Durch einen parlamentarischen Beschluss wird die seit 1866 bestehende Strafverfolgung wegen Blasphemie in Dänemark abgeschafft. Anlass war ein Video auf Facebook, in dem ein Koran verbrannt wird.
Laut Paragraph 140 des dänischen Strafgesetzbuchs wird "derjenige, der öffentlich die Glaubenslehre oder Gottesverehrung irgendeiner legal in diesem Land bestehenden Religionsgemeinschaft verspottet oder verhöhnt, zu einer Geldstrafe oder Haftstrafe bis zu vier Monaten verurteilt." Das seit 151 Jahren bestehende Blasphemiegesetz kam in der Vergangenheit jedoch nur selten zur Anwendung. So wurden 1971 zwei Radiomoderatoren angeklagt, nachdem sie ein Lied gesendet hatten, das sich über das Christentum lustig machte.
Eine über Dänemark hinausgehende Debatte um den Paragraphen wurde durch den sogenannten "Karikaturenstreit" ausgelöst. Elf Vertreter dänischer islamischer Organisationen erstatteten im Jahr 2005 Strafanzeige gegen die dänische Tageszeitung Jyllands-Posten, nachdem diese zwölf Karikaturen veröffentlichte, die den islamischen Propheten Mohammed zum Thema machten. Das Verfahren wurde eingestellt, da laut Oberstaatsanwaltschaft keine ausreichende Sicherheit für Strafbarkeit nach dem Blasphemieparagrafen vorlag. Bei Protesten und Ausschreitungen in islamisch geprägten Ländern starben damals mehr als 150 Menschen.
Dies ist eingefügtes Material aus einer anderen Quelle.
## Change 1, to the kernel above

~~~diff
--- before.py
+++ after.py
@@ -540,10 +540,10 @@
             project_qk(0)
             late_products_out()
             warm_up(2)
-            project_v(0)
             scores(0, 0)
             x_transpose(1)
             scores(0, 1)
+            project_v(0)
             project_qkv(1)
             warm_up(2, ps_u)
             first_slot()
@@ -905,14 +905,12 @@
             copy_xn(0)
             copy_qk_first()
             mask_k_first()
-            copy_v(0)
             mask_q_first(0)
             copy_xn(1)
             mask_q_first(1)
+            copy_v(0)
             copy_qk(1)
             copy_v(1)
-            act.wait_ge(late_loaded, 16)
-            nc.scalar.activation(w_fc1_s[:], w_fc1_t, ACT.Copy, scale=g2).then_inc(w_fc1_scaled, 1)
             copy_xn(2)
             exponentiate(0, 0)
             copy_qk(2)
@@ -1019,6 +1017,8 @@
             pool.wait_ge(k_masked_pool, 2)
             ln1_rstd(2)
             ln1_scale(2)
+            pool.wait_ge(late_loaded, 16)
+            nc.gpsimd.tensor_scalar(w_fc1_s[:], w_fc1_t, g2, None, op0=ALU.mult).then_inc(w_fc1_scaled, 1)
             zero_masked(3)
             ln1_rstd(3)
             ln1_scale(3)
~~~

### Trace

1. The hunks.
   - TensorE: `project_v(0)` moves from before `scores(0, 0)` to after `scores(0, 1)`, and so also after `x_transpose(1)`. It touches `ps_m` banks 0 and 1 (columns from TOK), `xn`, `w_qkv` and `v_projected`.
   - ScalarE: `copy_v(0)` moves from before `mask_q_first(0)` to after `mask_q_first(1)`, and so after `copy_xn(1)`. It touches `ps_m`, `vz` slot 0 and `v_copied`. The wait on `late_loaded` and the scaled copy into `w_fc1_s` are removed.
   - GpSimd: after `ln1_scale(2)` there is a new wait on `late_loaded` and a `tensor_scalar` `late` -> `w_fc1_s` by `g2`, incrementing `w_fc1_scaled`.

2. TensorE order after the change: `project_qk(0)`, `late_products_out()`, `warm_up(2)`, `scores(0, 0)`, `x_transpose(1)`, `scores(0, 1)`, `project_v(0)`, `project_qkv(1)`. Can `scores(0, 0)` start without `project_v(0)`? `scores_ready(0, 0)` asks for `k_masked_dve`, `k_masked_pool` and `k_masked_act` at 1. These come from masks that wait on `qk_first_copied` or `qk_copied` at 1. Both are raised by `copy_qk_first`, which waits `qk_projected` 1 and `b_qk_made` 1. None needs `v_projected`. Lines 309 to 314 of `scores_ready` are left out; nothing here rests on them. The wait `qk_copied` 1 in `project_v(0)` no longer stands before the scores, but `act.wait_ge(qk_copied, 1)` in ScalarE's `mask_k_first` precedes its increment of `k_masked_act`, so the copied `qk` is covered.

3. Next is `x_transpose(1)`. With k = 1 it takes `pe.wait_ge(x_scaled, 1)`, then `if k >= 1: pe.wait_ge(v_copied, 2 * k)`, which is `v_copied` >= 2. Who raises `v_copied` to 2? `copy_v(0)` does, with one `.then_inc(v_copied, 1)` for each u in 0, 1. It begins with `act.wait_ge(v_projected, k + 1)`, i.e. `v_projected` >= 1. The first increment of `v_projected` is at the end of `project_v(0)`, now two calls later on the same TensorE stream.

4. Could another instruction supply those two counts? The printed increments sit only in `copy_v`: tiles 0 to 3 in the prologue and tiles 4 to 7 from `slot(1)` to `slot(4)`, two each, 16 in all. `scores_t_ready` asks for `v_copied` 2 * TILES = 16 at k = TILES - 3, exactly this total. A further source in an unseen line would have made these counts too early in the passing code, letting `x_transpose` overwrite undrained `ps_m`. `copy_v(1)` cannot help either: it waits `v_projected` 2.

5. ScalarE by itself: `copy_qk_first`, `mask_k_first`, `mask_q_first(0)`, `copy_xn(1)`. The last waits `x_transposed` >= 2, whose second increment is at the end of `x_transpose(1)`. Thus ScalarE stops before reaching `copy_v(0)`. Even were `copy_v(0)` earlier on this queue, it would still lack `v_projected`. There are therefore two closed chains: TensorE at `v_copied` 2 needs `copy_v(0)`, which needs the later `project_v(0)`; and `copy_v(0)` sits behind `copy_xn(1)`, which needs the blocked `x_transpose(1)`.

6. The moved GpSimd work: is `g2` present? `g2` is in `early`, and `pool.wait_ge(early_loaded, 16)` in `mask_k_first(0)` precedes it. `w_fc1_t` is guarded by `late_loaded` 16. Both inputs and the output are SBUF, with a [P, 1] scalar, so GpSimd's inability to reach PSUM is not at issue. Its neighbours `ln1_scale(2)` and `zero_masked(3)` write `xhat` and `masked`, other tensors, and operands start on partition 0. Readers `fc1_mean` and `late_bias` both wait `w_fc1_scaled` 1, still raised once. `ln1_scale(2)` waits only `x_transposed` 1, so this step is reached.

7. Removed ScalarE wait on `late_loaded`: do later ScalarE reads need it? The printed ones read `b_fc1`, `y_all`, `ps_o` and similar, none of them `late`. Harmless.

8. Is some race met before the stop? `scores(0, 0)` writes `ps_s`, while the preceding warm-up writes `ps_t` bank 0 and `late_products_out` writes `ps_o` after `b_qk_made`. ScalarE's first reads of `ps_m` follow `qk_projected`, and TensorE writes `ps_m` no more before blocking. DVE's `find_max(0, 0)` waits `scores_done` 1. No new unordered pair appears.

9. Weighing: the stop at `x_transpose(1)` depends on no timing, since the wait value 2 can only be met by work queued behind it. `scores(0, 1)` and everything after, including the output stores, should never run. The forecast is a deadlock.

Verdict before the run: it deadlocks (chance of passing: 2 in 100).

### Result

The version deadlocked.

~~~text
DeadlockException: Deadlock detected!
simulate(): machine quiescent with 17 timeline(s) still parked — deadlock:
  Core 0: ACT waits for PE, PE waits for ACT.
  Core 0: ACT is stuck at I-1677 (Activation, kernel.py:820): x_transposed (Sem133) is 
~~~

Parlament streicht Paragraphen mit breiter Unterstützung
Anlass für die neu entfachte Debatte im dänischen Parlament ist der Fall um einen 42-jährigen Dänen, der im Dezember 2015 in einer öffentlichen Facebook-Gruppe namens Ja zur Freiheit – Nein zum Islam (Ja til frihed – Nej til Islam) ein Video gepostet hatte, in dem das Verbrennen eines Korans gezeigt wird. Als Begründung gab er an, dass er den Koran "für eine Hass-Anleitung" halte. Die Polizei ermittelte daraufhin wegen Verstoßes gegen das Blasphemie-Verbot.
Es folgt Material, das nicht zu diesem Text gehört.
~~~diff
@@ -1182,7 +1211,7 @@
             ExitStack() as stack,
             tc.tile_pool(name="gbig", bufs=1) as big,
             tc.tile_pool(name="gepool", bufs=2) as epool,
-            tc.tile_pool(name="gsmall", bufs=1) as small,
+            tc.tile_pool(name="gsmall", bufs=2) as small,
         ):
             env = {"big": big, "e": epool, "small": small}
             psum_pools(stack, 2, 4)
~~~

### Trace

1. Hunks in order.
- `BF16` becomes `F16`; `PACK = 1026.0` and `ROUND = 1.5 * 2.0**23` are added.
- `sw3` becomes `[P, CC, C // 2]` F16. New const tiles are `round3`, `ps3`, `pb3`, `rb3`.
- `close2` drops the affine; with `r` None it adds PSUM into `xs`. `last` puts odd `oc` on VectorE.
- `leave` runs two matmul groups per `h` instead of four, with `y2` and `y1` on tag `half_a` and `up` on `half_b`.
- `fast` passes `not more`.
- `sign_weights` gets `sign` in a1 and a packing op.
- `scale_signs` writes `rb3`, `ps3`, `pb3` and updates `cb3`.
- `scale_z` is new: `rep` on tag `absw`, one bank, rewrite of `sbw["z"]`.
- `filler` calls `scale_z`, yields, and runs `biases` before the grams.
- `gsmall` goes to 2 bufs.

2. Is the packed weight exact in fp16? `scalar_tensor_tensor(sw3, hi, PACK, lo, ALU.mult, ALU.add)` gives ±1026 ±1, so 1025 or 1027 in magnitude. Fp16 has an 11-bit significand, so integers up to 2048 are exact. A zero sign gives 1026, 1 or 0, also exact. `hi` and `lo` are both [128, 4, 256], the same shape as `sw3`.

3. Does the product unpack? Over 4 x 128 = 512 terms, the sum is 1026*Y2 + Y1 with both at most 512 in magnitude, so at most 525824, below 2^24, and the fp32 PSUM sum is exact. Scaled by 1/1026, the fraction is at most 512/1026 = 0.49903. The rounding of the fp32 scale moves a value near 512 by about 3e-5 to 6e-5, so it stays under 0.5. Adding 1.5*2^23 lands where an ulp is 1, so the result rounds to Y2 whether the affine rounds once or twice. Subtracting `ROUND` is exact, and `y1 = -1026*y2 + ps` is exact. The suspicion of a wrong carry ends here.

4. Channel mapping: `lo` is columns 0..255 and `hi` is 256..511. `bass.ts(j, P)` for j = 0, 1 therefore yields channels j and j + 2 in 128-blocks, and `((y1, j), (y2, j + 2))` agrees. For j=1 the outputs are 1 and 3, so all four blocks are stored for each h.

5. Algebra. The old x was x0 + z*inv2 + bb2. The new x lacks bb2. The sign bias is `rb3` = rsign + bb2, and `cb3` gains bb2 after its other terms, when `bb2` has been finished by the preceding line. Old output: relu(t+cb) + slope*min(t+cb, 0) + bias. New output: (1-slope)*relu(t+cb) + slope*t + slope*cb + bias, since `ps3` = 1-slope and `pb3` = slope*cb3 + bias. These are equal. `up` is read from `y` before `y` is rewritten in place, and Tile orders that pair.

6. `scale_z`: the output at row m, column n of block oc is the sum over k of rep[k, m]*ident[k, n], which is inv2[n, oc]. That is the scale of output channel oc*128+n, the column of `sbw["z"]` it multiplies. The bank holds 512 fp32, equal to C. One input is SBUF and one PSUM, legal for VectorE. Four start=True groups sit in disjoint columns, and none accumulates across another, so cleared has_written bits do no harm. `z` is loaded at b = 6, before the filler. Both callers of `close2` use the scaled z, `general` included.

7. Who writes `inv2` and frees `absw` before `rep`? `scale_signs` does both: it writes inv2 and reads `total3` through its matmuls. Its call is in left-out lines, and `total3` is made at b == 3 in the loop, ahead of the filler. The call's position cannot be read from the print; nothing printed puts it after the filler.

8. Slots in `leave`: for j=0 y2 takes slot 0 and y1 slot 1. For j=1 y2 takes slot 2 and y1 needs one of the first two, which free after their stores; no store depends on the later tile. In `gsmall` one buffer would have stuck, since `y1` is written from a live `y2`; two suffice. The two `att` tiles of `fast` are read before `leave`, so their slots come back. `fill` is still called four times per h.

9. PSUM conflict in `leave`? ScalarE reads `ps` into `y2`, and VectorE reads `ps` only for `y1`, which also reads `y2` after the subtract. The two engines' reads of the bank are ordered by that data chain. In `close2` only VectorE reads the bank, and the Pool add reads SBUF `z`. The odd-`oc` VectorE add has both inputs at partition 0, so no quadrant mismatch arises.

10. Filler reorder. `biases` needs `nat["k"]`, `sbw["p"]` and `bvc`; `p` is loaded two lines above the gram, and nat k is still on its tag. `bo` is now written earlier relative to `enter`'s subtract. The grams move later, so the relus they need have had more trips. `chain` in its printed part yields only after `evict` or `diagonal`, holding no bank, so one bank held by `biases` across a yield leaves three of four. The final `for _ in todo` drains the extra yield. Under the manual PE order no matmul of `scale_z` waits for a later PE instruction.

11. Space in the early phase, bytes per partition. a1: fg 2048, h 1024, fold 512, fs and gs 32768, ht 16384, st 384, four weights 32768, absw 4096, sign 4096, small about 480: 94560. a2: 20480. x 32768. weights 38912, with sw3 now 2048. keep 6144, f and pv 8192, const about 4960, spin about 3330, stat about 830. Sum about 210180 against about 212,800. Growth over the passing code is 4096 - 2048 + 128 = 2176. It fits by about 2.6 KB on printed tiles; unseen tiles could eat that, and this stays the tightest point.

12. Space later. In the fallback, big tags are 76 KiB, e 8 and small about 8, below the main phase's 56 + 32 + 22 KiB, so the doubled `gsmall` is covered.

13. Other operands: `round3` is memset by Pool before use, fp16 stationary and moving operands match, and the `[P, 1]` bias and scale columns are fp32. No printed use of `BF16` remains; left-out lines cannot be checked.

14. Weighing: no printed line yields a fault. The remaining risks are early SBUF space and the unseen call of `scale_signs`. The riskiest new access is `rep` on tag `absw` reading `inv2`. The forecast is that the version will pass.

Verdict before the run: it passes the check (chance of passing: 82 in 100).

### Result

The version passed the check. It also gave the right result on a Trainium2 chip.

Im dänischen Parlament setzte sich die linke "Einheitsliste" für eine Abschaffung des Verbotes ein und konnte dabei zunächst nur mit der Unterstützung der Linksliberalen rechnen. In Folge der Debatte schlossen sich jedoch zunehmend andere Parlamentarier aus anderen Parteien der Forderung an – mit Ausnahme der Sozialdemokraten, die weiterhin am Blasphemieverbot festhalten wollen.
"Gotteslästerungsparagraph" in Deutschland
Nach der Streichung des Blasphemie-Gesetzes in Dänemark zählt Deutschland neben Polen und Russland zu den wenigen europäischen Ländern, in denen ein vergleichbares Gesetz fortbesteht. Der sogenannte "Gotteslästerungsparagraph" (§ 166 StGB) droht mit empfindlichen Freiheits- und Geldstrafen, wenn religiöse oder weltanschauliche Bekenntnisse in einer Weise "beschimpft" werden, die geeignet ist, den "öffentlichen Frieden" zu stören.
Eine Petition der Giordano-Bruno-Stiftung zur Streichung des "Gotteslästerungsparagraphen" wurde 2015 vom Petitionsausschuss des Deutschen Bundestags abgelehnt.
7 Kommentare
Kommentare
Hans Trutnau am Permanenter Link
Bei uns ist da (noch) die religionitisch durchseuchte politische Spitze vor. Das wird sich erst nach erfolgreicher Impfung ändern.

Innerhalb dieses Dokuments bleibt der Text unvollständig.